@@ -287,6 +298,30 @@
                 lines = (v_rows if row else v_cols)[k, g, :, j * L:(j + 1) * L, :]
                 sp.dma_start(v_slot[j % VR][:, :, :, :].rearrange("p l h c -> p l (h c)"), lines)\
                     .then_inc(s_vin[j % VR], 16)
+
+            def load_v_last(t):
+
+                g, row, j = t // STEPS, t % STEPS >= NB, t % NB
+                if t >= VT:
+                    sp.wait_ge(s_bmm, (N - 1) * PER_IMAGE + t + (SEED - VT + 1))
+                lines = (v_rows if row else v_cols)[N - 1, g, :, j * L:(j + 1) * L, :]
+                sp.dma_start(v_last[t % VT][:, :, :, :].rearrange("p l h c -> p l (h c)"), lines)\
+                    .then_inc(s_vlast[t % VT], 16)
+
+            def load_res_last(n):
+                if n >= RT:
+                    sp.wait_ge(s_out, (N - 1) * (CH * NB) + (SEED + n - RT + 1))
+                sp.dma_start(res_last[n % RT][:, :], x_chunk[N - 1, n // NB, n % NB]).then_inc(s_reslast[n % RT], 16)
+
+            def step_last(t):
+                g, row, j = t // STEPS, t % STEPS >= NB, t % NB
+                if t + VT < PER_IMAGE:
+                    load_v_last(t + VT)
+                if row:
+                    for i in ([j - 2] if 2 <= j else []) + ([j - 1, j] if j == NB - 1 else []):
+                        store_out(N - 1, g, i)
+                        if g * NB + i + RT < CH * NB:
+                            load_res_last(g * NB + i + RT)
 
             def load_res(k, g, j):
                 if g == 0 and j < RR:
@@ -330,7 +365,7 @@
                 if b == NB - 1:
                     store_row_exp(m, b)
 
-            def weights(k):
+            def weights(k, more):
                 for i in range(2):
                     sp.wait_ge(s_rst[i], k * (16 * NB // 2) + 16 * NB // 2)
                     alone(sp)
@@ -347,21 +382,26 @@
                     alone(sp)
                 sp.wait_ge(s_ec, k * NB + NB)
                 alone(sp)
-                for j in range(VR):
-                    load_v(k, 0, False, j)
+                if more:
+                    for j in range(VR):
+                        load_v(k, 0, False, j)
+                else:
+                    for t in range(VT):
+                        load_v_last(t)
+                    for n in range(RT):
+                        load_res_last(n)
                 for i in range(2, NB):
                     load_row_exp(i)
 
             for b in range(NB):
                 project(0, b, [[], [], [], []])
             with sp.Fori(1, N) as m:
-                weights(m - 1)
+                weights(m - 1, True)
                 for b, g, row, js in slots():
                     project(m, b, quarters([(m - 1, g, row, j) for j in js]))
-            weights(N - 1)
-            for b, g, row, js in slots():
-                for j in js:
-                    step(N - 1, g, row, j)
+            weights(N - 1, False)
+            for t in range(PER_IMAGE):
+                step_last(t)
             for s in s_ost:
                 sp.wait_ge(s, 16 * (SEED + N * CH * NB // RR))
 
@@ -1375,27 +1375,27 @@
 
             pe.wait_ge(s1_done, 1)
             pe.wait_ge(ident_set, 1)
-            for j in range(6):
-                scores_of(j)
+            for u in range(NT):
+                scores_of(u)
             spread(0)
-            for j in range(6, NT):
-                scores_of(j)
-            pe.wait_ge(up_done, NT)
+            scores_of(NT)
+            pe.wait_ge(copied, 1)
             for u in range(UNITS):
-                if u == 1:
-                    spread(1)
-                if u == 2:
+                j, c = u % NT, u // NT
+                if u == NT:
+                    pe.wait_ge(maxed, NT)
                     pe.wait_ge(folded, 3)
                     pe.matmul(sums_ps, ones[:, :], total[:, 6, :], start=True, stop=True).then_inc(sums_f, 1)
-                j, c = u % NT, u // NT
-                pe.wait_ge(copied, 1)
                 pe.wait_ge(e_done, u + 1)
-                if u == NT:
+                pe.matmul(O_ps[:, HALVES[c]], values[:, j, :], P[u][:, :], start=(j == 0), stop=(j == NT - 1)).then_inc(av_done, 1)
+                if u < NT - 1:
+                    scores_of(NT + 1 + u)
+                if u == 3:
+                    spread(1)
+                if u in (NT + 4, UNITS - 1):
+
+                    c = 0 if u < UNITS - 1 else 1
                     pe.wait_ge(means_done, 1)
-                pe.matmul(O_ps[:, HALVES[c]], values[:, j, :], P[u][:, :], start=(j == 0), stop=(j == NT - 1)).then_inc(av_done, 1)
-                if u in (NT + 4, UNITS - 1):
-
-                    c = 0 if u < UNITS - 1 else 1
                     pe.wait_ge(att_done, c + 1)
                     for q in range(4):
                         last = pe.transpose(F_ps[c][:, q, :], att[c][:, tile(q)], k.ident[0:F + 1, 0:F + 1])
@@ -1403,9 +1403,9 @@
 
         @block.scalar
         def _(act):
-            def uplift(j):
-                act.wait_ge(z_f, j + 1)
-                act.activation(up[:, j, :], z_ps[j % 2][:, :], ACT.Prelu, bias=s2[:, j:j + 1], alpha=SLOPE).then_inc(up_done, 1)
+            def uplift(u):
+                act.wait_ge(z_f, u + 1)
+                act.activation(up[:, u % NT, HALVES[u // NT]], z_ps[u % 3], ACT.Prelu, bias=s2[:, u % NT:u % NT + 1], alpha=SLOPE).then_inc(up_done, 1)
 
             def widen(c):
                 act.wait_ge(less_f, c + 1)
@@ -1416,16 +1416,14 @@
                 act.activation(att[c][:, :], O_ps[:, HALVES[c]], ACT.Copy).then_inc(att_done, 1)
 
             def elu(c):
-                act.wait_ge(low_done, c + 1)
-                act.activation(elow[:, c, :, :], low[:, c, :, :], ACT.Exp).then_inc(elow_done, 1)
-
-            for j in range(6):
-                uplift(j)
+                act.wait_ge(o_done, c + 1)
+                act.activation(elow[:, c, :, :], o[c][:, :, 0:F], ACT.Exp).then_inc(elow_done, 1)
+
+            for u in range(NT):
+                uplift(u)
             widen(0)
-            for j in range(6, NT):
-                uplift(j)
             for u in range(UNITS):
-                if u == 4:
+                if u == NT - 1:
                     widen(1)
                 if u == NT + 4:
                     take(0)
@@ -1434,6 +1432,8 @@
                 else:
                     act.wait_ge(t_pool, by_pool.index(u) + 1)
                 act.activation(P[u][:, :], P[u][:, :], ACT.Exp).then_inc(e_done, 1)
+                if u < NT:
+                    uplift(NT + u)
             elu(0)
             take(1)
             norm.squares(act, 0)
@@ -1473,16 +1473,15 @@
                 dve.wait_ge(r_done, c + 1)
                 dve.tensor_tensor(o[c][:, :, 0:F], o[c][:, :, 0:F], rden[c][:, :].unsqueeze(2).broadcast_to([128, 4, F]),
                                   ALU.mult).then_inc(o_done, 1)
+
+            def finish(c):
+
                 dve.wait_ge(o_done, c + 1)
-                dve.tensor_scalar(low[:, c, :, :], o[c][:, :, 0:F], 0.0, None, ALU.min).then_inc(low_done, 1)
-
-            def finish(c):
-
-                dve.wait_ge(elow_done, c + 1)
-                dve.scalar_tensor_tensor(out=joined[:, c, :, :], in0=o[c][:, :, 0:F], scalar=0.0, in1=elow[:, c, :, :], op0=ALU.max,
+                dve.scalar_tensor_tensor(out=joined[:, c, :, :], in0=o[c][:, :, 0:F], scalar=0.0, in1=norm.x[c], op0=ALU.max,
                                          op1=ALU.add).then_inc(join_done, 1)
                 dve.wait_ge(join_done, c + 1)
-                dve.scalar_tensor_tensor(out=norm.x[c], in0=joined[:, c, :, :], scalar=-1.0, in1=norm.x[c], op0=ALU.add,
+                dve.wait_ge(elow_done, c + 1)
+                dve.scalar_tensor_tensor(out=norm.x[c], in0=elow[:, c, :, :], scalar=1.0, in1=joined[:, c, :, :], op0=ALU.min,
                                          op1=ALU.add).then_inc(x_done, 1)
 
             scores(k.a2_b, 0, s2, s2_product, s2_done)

▶ Exercise goal
The required output is the exact run of lines from the beginning of the records to the line with "(SEED - VT + 1))", that line included.

▶ Exercise output
@@ -287,6 +298,30 @@
                 lines = (v_rows if row else v_cols)[k, g, :, j * L:(j + 1) * L, :]
                 sp.dma_start(v_slot[j % VR][:, :, :, :].rearrange("p l h c -> p l (h c)"), lines)\
                     .then_inc(s_vin[j % VR], 16)
+
+            def load_v_last(t):
+
+                g, row, j = t // STEPS, t % STEPS >= NB, t % NB
+                if t >= VT:
+                    sp.wait_ge(s_bmm, (N - 1) * PER_IMAGE + t + (SEED - VT + 1))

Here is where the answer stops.